どの仕事も大切で尊いものだけれど、、この仕事はそれまでの仕事とは、ちょっと意味合いの違うものだった。ほんのちょっとだけ、恩返しができたかな、と思った。
 
目標だった、オリコントップ10に入ること(ウィークリー3位、デイリー1位)、そして「ミュージック・ステーション」で歌われることも、実現できた。それにしても、自分の楽曲がテレビで歌われる時って、「歌詞大丈夫かな?」「転調する箇所、上手くいくかな?」とか、なんでこんなに緊張するものなんだろう 笑 
 
一人、報告しようかどうか、迷っている人がいた。高校時代に大変お世話になった、リカ先生だ。
 
リカ先生は、高校1年から3年まで、僕の担任だった。大学を卒業して数年目の、若い可愛らしい女の先生で、数学を担当していた。僕は、中学・高校一貫の進学校に通っていたので、中学時代からリカ先生には教えていただいていた。
 
先生自身が、とにかく数学が大好きな人で、授業が難しすぎて、着いていくだけで必死だった。
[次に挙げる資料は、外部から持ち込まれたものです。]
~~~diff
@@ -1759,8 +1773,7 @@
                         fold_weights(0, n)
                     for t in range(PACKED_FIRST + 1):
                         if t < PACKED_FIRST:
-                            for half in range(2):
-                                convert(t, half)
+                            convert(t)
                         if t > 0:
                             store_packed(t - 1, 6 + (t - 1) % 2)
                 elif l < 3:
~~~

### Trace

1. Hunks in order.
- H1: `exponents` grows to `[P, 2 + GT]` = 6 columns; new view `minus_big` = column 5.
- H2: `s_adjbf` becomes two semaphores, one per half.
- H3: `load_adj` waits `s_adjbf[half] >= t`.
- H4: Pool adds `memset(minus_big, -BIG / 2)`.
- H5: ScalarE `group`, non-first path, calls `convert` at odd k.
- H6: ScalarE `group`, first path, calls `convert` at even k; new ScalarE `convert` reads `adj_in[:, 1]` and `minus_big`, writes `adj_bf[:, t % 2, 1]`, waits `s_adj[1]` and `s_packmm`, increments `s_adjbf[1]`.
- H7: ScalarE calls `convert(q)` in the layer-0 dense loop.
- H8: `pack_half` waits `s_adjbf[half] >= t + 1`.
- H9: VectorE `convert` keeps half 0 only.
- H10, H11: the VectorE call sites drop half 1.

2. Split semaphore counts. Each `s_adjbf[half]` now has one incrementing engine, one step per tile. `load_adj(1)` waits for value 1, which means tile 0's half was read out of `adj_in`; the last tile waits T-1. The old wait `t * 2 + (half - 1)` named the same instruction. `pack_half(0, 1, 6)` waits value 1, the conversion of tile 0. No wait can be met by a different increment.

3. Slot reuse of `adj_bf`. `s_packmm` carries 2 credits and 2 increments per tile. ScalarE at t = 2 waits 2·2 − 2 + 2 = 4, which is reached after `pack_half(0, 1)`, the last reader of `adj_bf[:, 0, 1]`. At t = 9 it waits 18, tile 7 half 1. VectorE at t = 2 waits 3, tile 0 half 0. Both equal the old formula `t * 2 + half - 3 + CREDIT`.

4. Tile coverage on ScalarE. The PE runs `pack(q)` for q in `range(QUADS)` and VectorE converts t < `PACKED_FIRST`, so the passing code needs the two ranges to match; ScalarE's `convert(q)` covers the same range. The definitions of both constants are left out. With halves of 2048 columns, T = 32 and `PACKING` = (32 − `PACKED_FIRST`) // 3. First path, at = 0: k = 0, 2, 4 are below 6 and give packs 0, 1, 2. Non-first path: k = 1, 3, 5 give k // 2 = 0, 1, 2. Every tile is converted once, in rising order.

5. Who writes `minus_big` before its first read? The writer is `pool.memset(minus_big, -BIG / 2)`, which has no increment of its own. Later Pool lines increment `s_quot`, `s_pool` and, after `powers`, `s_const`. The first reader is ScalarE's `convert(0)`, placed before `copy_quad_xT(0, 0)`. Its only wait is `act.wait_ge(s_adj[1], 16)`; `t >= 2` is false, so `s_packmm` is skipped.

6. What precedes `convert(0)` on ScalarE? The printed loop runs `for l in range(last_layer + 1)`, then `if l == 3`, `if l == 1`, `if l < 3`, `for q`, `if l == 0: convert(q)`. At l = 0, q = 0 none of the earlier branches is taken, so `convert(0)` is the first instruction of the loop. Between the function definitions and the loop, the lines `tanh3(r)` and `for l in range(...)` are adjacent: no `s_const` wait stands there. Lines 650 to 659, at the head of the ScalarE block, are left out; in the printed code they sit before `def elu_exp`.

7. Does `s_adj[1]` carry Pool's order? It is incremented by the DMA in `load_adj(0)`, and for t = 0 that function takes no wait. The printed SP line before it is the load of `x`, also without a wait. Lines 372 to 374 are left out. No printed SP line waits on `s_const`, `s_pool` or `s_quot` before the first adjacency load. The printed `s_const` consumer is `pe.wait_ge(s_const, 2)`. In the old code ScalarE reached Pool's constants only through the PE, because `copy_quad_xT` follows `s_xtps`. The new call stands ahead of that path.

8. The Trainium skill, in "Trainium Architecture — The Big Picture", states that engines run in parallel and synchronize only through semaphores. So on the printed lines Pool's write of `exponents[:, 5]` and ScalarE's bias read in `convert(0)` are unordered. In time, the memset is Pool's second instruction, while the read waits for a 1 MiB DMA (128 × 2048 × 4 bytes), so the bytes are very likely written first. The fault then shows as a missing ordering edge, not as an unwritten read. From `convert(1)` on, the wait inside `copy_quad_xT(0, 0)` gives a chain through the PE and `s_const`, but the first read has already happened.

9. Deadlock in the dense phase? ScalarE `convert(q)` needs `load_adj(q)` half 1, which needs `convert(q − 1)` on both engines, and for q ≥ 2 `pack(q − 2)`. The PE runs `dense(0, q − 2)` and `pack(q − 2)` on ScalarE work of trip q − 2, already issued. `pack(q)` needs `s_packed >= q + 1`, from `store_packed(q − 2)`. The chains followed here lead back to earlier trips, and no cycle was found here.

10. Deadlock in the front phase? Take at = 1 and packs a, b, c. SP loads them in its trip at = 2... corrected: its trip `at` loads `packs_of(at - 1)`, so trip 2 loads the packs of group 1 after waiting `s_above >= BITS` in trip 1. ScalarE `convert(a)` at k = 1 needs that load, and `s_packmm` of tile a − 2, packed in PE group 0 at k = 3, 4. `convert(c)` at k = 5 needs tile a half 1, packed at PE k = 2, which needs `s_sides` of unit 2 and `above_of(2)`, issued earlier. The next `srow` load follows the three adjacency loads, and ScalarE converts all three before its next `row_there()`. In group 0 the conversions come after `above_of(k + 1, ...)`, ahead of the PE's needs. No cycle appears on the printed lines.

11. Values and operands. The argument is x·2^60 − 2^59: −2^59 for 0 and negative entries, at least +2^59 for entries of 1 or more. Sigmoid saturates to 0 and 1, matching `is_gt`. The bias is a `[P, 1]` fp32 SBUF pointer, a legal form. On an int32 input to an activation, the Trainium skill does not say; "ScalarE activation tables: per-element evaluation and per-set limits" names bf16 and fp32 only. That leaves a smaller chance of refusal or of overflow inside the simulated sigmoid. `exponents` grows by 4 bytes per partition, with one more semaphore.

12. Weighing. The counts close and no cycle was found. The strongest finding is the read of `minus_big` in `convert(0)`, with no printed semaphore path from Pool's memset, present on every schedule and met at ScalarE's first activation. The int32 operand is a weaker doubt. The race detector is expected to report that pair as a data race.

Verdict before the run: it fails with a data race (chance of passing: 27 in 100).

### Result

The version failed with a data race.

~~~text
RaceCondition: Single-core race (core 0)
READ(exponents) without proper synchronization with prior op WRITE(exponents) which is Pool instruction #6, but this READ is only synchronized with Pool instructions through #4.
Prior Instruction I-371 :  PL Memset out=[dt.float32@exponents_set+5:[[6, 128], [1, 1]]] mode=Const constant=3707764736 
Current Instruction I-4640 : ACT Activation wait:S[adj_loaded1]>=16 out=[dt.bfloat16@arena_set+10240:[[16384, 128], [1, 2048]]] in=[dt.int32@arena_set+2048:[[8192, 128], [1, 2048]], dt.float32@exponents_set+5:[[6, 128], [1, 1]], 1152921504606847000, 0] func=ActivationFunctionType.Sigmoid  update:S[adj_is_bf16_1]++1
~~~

だから、中学時代はどちらかというと苦手な先生だった。
 
高校に上がった時、リカ先生は僕のクラスの担任になった。僕は「数学が得意になるには、まず先生のことを好きにならなきゃ(変な意味じゃなく)」と思った。そして、中学生の時はみんな必須で出していたけれど、いつのまにかフェードアウトしていた日記を、高校になってからも、先生に出し続けた。(多分、高校で日記を先生に出していた人は僕だけだったのではと思う)
 
それから、、数学の成績は上がったかは分からないが、先生は、僕がどう頑張っているのか理解してくださって、なんでも思ったことを話して、悩みも相談できる、おねえさんのような先生になった。特に、人間関係でかなり悩んでいる時は、いろんな配慮をしていただいた。結局、3年間、ずっと担任だった。
 
僕は高校を卒業して以来、同窓会的なものにほぼ出ていなかった。大学一年生の時に一回参加したのみだ。高校時代の、大人しくて、気配を殺したような自分から脱却してしまいたい、という気持ちが強かった。それに加え、皆が社会人として立派にやっているだろう中、志半ばの状態で人に会うのが、なんだか気恥ずかしい気持ちがあった。
 
また、僕は高校時代、勉強ばかりしている、くそ真面目でつまらない奴だと思われているように感じていた。でも、それは、そうしないと学校に着いていけなかったからで、そのあたりもどう思われているのだろう、とそれも気になっていた。
 
その年の同窓会も断っていた。しかし、今回のことをきっかけに、リカ先生と話をして、昔のお礼を言いたいと思った。しかし、進学校を出た僕が、今こんなことしてると聞いて、どう思うのだろう…
 
恐る恐る、電話をかけてみた。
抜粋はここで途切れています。